Alfred de Vigny

François-Joseph Kinson. “Alfred de Vigny (1797-1863), en uniforme de gendarme de la maison du roi”. Huile sur toile. (Paris, musée Carnavalet, inv. P769)

Little interested in the monotonies of his military career, Alfred de Vigny published a first collection of poems, striking for their stripped down, powerful symbolism. Developing a theme of the misunderstood superior being, he gives voice to a pessimist Stoic philosophy. He then wrote several historical novels in which he defended the creative license of the poet, before achieving success with the stage play, Chatterton, in 1835. Largely out of step with his contemporaries, Vigny occupies a singular place within the landscape of Romanticism. While he appears to have been highly influential, he was never terribly popular, and had no immediate successor. The exceptional beauty of certain of his works, however, has ensured the poet lasting renown. 

I LOVE through the deep woods, at close of day,
To hear the horn sounding the stag at bay,
Or hunter’s farewell note which
echo wakes, And the north wind through all the forest takes.

How oft have I a midnight vigil kept,
And smiled to hear it, but more often wept!
It seemed the sound prophetic, which of old
Th’ approaching death of Paladins foretold.

O azure mountains, land which I adore,
Rocks of Frazona, summits of Marbore,
Cascades and torrents, urged by weights of snow,
Streams sprung from Pyrenean heights that flow,

Mounts both of frosts and flowers, where seasons meet,
Your brows of ice, of blooming meads your feet–
‘Tis there one ought to sit, and listen there
To the horn’s distant melancholy blare.

The traveller oft, when all around is still,
Loves with its brazen voice the night to fill;
While mingled with the cadence, all around,
Th’ harmonious bleatings of the flocks resound.

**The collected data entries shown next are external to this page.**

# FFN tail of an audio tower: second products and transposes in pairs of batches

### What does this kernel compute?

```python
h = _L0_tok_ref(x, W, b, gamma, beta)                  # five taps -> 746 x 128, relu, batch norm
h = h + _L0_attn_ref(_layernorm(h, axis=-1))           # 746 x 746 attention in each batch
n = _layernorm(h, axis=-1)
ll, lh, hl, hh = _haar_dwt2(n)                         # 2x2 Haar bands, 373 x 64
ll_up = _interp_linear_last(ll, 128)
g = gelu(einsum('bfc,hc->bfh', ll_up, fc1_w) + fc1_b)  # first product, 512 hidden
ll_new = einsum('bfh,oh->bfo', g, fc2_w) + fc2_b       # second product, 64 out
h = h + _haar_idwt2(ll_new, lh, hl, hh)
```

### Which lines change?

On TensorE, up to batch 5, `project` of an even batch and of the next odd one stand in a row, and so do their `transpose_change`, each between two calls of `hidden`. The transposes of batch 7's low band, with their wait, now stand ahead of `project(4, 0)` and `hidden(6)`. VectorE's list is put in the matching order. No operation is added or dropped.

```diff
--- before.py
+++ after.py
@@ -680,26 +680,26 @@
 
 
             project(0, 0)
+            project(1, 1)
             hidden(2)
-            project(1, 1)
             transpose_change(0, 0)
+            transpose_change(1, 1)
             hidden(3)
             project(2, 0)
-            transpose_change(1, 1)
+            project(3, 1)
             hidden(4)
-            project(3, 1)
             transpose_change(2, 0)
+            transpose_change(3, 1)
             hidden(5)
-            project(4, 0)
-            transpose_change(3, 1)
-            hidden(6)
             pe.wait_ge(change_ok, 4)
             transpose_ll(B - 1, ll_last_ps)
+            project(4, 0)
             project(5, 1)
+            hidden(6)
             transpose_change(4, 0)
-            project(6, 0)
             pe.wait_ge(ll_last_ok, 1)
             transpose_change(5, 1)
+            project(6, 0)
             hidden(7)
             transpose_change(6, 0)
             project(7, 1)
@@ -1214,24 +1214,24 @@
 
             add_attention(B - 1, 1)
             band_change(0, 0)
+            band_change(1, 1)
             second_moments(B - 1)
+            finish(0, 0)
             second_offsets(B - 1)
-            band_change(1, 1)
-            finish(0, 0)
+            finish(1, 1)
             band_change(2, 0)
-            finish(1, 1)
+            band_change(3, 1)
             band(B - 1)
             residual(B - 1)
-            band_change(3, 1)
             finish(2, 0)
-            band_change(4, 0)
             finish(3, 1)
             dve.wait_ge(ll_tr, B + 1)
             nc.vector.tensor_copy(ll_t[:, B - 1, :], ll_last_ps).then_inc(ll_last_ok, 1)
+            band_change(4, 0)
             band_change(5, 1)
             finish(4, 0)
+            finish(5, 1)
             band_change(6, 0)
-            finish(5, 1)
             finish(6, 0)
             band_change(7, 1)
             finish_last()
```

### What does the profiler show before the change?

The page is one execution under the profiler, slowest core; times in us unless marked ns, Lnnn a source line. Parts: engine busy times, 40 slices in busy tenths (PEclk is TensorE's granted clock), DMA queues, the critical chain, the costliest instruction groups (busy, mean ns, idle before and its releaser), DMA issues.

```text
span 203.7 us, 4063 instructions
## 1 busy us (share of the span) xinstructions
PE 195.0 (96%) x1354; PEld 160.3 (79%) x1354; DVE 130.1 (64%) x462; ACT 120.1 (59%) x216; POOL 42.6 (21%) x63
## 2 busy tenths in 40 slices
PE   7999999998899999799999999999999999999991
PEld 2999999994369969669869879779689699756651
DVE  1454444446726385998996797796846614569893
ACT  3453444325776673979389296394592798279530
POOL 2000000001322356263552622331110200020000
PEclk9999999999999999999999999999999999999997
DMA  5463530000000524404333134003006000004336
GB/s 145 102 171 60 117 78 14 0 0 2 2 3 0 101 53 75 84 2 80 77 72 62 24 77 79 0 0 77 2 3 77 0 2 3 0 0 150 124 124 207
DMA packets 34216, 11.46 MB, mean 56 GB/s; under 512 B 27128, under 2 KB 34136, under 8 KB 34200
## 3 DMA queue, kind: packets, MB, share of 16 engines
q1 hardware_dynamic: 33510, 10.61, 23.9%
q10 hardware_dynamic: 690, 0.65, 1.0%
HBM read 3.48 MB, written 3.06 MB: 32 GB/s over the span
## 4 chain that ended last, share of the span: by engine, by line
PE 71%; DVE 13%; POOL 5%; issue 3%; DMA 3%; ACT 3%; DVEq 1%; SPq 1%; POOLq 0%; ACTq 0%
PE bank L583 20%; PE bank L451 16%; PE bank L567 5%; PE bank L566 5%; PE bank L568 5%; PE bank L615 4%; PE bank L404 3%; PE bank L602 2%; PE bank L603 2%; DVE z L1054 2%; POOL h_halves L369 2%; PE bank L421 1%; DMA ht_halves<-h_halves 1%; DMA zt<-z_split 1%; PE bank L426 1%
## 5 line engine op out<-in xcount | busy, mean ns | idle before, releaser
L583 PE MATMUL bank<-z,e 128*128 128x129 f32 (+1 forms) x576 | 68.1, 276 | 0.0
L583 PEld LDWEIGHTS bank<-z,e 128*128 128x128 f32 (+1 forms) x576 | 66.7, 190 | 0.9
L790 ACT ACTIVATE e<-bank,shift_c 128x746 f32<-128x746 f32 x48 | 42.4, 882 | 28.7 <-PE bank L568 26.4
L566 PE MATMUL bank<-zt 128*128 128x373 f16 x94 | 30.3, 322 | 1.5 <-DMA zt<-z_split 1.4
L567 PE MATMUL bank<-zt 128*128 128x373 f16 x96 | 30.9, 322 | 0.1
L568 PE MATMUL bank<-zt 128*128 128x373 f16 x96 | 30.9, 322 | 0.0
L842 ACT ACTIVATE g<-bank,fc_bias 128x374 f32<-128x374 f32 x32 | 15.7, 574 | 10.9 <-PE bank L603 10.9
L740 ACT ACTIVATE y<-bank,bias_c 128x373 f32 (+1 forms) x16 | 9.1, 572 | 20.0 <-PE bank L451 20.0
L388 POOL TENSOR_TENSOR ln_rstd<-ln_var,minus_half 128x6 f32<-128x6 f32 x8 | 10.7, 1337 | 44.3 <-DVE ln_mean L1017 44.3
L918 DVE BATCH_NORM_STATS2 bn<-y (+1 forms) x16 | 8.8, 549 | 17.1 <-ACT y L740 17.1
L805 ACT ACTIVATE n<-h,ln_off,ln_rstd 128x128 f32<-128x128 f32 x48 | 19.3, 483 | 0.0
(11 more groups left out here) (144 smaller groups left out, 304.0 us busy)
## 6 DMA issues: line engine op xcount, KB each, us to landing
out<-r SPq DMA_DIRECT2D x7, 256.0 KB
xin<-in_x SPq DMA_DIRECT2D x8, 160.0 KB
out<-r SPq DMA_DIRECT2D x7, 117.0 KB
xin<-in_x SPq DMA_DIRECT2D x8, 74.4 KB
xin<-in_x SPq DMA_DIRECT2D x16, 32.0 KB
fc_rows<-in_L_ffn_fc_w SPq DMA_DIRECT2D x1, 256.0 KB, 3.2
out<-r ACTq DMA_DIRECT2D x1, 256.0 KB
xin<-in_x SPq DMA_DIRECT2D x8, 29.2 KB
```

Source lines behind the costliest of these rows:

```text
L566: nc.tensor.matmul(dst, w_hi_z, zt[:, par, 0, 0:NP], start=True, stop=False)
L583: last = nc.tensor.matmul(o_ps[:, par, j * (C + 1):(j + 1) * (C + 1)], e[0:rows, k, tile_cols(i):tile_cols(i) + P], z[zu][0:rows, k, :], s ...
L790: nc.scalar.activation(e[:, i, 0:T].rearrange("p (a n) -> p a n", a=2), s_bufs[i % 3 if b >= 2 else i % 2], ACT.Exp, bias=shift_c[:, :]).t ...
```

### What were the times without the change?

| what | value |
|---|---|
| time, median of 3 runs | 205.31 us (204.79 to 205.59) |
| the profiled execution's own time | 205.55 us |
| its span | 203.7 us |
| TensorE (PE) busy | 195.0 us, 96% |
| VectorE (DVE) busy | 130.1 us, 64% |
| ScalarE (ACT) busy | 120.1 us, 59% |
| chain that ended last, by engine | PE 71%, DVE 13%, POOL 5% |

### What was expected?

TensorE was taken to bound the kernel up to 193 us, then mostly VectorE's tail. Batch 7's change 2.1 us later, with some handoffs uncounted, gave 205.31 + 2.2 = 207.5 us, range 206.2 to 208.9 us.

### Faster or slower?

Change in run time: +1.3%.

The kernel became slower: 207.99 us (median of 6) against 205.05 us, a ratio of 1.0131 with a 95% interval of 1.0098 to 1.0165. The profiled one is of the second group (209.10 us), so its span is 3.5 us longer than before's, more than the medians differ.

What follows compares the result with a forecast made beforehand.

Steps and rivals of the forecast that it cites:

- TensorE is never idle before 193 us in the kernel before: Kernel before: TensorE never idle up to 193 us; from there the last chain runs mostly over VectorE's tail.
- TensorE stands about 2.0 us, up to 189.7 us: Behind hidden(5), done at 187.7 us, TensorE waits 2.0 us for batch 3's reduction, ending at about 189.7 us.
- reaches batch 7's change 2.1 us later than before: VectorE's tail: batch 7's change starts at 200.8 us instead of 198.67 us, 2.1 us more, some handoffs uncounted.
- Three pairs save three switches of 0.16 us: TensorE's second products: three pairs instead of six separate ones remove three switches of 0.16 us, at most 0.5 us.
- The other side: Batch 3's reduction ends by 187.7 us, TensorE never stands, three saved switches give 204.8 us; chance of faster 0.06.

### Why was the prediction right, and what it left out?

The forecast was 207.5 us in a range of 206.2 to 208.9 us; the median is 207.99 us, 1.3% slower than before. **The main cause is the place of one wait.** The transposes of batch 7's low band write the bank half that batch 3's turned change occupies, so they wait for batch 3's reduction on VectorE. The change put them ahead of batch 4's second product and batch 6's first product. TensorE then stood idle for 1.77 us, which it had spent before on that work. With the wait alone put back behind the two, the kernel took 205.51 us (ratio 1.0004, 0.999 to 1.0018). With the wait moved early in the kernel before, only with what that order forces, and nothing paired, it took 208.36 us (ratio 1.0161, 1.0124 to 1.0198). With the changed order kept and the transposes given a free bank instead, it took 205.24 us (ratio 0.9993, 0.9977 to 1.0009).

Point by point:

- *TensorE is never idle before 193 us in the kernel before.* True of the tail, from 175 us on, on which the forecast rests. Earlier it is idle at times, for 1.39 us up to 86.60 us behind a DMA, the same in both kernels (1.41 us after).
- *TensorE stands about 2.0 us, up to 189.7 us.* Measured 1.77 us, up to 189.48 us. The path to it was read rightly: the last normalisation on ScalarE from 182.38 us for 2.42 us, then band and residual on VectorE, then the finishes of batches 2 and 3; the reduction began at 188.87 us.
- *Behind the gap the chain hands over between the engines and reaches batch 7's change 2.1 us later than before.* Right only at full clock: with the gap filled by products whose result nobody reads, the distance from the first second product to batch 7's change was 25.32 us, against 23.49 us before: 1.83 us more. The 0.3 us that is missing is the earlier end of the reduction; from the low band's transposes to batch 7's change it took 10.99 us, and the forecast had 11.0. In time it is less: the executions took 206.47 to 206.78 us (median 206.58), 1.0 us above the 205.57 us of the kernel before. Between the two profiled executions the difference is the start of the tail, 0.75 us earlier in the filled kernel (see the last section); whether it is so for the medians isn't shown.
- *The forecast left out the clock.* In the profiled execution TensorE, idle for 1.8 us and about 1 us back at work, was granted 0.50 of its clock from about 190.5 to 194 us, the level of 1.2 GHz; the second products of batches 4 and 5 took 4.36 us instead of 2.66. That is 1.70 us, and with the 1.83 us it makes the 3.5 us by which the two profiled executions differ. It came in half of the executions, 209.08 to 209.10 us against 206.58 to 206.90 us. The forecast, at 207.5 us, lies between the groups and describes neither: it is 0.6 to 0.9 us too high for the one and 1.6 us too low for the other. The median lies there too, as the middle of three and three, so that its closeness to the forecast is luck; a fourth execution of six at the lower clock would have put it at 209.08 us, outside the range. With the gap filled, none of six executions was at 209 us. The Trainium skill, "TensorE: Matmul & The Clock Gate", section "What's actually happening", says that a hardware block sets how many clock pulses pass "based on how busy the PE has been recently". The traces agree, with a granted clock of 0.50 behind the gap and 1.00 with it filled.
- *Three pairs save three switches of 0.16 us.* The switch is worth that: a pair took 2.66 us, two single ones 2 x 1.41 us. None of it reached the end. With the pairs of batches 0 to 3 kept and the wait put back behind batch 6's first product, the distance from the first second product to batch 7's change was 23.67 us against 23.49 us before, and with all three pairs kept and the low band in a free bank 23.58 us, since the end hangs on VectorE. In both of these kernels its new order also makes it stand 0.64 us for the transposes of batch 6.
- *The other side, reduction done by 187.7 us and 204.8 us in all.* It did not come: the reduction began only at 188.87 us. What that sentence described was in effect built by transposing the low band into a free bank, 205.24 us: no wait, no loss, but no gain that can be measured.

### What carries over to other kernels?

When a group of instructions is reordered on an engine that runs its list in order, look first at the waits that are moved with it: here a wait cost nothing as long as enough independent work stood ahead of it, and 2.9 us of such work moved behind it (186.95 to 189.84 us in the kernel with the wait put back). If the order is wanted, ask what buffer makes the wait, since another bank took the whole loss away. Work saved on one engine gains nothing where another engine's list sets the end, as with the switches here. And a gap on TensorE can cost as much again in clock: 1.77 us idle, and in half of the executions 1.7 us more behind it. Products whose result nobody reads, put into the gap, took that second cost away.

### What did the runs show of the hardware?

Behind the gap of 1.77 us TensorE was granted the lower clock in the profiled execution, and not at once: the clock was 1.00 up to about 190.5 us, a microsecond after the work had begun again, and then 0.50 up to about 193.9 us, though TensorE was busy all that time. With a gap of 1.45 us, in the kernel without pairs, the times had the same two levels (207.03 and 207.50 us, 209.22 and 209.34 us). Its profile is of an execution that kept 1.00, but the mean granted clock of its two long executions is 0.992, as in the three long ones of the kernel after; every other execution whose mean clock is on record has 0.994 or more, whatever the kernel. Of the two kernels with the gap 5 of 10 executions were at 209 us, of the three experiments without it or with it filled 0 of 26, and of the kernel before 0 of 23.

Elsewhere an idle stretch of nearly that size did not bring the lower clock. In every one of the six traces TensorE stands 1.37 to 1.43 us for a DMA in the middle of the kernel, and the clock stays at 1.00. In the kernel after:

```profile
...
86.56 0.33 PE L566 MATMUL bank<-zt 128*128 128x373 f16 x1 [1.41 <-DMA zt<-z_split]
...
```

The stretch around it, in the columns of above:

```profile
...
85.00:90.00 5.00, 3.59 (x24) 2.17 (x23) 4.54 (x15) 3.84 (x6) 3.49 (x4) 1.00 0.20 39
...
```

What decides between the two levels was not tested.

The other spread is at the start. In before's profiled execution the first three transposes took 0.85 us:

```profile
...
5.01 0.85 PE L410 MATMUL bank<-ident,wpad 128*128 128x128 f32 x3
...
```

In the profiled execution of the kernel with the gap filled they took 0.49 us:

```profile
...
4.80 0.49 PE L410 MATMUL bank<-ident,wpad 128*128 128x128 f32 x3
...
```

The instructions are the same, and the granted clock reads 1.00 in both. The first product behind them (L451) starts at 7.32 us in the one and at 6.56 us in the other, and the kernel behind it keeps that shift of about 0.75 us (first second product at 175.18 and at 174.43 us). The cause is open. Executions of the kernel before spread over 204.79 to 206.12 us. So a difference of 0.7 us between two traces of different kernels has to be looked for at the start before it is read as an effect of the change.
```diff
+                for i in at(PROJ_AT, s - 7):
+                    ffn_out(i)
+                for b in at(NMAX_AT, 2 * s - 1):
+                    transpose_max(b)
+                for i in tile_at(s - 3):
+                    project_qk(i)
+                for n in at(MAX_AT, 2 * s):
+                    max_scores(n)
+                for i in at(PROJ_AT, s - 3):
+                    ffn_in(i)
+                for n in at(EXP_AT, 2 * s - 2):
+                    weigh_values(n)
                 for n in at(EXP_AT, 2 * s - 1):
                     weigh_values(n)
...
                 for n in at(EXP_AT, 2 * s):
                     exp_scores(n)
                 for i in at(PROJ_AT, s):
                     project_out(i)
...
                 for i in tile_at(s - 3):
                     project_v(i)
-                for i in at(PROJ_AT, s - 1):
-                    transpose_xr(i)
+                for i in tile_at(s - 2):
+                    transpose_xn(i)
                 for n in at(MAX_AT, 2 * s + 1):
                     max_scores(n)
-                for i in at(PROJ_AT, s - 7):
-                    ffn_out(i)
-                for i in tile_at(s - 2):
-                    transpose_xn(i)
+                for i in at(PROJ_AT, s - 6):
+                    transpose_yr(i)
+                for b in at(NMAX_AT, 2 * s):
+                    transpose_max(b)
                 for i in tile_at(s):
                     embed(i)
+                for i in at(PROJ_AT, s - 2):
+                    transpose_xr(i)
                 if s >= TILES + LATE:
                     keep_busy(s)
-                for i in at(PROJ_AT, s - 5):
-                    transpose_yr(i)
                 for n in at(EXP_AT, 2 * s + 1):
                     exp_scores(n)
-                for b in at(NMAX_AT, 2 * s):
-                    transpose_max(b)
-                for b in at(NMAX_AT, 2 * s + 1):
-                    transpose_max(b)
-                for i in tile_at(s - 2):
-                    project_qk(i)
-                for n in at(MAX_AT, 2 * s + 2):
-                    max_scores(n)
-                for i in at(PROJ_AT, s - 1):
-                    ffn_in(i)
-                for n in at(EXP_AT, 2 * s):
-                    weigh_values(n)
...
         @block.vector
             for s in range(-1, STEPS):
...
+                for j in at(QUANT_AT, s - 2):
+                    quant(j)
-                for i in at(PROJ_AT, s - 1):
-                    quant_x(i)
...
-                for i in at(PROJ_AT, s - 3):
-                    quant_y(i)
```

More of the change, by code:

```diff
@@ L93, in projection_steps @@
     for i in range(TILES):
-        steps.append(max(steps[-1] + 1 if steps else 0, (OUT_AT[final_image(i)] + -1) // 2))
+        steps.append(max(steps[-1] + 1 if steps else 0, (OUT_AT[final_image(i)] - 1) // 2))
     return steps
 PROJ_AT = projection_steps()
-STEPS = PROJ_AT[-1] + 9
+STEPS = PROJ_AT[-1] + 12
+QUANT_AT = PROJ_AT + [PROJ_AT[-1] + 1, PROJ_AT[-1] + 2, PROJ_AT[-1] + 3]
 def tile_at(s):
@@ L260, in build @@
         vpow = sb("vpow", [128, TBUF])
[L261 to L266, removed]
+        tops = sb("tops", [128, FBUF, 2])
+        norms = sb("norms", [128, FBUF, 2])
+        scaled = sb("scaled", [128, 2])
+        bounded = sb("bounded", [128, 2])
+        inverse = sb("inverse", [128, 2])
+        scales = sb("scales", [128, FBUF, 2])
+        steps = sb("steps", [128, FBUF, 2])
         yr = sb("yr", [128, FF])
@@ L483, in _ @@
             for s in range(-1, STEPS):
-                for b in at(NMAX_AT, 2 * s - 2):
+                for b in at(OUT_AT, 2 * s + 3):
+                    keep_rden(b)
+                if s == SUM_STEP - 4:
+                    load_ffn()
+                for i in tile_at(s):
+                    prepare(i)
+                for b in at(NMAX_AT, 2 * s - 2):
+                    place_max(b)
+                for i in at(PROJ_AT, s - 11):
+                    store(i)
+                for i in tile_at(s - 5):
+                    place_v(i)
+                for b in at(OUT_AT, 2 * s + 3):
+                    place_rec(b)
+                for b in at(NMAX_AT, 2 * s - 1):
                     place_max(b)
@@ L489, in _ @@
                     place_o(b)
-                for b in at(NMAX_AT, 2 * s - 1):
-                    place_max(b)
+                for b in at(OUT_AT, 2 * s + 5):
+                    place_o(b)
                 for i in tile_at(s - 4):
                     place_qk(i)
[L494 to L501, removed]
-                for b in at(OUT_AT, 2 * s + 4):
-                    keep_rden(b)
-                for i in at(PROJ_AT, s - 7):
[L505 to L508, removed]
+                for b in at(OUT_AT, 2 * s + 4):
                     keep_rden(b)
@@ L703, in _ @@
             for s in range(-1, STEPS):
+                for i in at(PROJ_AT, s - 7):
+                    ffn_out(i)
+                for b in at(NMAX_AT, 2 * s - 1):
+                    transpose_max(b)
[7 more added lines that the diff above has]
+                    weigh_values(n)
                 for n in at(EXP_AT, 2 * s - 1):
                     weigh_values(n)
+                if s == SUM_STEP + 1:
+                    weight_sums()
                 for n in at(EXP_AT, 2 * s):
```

The doe attentive does not care to hide,
But hangs unmoved on the rocks’ craggy side;
The cascade joins (dashed from the heights along)
Its ceaseless plaint to the romantic song.

Souls of the warriors, are ye hither borne?
Is it your voice that mingles with the horn?
‘Ronceval’ echoes through the dismal vale!
Can grief great Roland’s spirit still assail?

[…]

Alfred de Vigny, Le Cor, 1825

Alcide-Joseph Lorentz (1813-1891). 
‘Of the comte de Vigny, when his so noble Muse deigns to grant us a bit of his verse so confused, she may to the vile respond that he’s excused, after all, noblesse-oblige no more.’ 
Lithographie parue dans Le Charivari, 17 juin 1842, (Paris, Maison de Balzac, inv.BAL614)

His long hair and dreamy expression identify him as a poet, however, with his coronet, his attendants and his carriage in the background, Alfred de Vigny is also presented as a pure aristocrat, which was unlikely to endear him to readers of the Charivari, a paper with republican leanings.